- Genre: History; Political; Law;
- Language: American English

Cast and voices
- Hosted by: Jad Abumrad (Seasons 1–3); Julia Longoria (Season 4);

Production
- Length: 30–60 Minutes

Publication
- No. of seasons: 3
- No. of episodes: 31
- Original release: June 2, 2016 – December 4, 2018
- Provider: WNYC Studios
- Updates: Weekly

Related
- Related shows: Throughline; Slow Burn; Pod Save America; Still Processing; Revisionist History; American History Tellers;
- Website: www.wnycstudios.org/podcasts/radiolabmoreperfect/

= More Perfect =

Podcast about American history and politics

More Perfect, sometimes stylized as Radiolab Presents: More Perfect, is a podcast about American history and politics provided by WNYC Studios. Its first three seasons were hosted by Jad Abumrad. In July 2022, WNYC announced it would return in 2023 for a fourth season, with a new host in Julia Longoria.

== Background ==
The podcast debuted as a spinoff of WNYC's Radiolab on June 2, 2016, with an episode entitled "Cruel and Unusual", which was dedicated to the legal history of the death penalty in the United States. The podcast was developed to focus on the history of decisions made by the Supreme Court. Elie Mystal was the legal editor for the podcast.

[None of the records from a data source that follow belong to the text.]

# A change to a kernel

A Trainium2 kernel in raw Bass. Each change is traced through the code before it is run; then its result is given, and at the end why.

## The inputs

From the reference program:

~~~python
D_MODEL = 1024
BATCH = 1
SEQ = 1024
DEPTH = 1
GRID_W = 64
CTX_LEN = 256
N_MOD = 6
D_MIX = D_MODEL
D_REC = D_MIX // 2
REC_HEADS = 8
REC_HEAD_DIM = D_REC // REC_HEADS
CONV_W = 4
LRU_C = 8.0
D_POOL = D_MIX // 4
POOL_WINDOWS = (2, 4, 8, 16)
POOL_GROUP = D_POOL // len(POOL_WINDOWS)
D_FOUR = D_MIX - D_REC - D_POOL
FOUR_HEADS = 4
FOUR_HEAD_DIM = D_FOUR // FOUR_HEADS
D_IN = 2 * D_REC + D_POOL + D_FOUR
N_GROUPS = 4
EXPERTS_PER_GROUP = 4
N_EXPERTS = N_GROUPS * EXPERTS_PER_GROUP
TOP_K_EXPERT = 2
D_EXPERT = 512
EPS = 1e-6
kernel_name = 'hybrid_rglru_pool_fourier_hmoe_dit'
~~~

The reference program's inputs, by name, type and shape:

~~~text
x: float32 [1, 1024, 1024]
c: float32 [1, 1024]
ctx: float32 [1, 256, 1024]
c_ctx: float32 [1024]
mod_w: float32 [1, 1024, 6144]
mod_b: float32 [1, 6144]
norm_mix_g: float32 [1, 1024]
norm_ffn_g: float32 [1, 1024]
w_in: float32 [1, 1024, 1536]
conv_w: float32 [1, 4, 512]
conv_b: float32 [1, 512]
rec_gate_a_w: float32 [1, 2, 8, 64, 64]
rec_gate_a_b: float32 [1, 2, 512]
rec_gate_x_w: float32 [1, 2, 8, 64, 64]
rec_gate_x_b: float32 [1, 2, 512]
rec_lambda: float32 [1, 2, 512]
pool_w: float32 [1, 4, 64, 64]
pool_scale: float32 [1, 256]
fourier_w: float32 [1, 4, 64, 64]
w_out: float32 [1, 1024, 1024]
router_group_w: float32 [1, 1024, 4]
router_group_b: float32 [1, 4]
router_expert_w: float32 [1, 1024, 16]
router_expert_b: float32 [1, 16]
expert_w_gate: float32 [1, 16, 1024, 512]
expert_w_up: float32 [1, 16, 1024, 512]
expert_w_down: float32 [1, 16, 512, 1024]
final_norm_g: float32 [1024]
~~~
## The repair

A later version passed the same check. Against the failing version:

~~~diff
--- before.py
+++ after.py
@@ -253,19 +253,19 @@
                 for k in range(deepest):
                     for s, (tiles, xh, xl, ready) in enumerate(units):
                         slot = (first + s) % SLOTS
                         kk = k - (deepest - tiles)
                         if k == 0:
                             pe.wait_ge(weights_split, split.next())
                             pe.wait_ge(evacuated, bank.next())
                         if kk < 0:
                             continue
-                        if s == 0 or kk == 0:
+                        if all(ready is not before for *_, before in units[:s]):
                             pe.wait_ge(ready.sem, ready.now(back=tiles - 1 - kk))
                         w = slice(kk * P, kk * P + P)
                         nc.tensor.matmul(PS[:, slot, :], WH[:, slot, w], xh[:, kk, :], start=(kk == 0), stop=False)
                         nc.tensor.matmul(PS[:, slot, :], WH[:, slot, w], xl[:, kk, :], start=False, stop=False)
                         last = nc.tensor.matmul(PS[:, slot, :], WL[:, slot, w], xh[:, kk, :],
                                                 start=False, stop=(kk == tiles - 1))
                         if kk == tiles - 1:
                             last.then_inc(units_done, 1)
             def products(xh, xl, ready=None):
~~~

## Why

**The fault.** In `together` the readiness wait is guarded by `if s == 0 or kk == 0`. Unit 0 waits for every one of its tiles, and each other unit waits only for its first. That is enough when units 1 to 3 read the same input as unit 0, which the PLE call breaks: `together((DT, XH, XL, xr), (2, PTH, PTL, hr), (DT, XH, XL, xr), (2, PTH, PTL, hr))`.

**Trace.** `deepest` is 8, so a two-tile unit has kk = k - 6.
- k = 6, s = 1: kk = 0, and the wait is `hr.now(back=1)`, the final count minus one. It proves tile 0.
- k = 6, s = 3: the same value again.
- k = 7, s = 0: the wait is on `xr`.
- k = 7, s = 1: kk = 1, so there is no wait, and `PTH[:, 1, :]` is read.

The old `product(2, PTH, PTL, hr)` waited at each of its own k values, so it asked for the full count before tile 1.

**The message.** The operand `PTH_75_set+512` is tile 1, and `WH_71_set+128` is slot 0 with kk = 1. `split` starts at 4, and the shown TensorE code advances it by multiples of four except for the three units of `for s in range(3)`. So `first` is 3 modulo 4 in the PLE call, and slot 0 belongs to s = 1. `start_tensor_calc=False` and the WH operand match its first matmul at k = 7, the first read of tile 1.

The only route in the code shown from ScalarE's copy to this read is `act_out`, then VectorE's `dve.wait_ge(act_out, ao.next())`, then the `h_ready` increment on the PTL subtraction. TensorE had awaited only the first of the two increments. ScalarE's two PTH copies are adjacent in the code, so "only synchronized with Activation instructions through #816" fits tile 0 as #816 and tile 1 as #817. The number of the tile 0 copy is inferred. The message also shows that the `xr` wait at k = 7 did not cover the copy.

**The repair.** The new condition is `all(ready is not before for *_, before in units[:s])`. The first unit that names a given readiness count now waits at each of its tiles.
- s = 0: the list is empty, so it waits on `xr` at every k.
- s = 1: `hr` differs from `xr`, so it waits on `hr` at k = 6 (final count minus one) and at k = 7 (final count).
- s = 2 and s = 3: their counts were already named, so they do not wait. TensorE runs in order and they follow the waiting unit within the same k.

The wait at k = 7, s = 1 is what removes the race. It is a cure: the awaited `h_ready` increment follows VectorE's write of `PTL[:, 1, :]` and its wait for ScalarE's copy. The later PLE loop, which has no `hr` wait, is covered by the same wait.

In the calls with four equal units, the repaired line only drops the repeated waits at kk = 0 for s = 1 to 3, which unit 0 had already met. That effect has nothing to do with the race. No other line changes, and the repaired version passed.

On July 14, 2022, WNYC Studios announced that it would return for a fourth season with new host Julia Longoria. The show ended in 2023.

== 27: The Most Perfect Album ==
The podcast's third season was built around 27: The Most Perfect Album, an album dedicated to the Constitution of the United States, with at least one song about each of its amendments. Artists contributing to the project include Cherry Glazerr, who focused on the 1st Amendment; They Might Be Giants with the 3rd Amendment; Dolly Parton's anthem on the 19th Amendment; and Kevin Morby's song for the 24th Amendment.

== Reception ==
The Atlantic included the podcast on their list of "The 50 Best Podcasts of 2016". In 2016, Business Insider listed the podcast as one of "The 50 Best Podcasts for Tech, Science, Entertainment, and Politics". The New Yorker listed the podcast as one of the "Best Podcasts of 2017".

The show won the 2018 Webby award for "Best Sound Design/Original Music Score".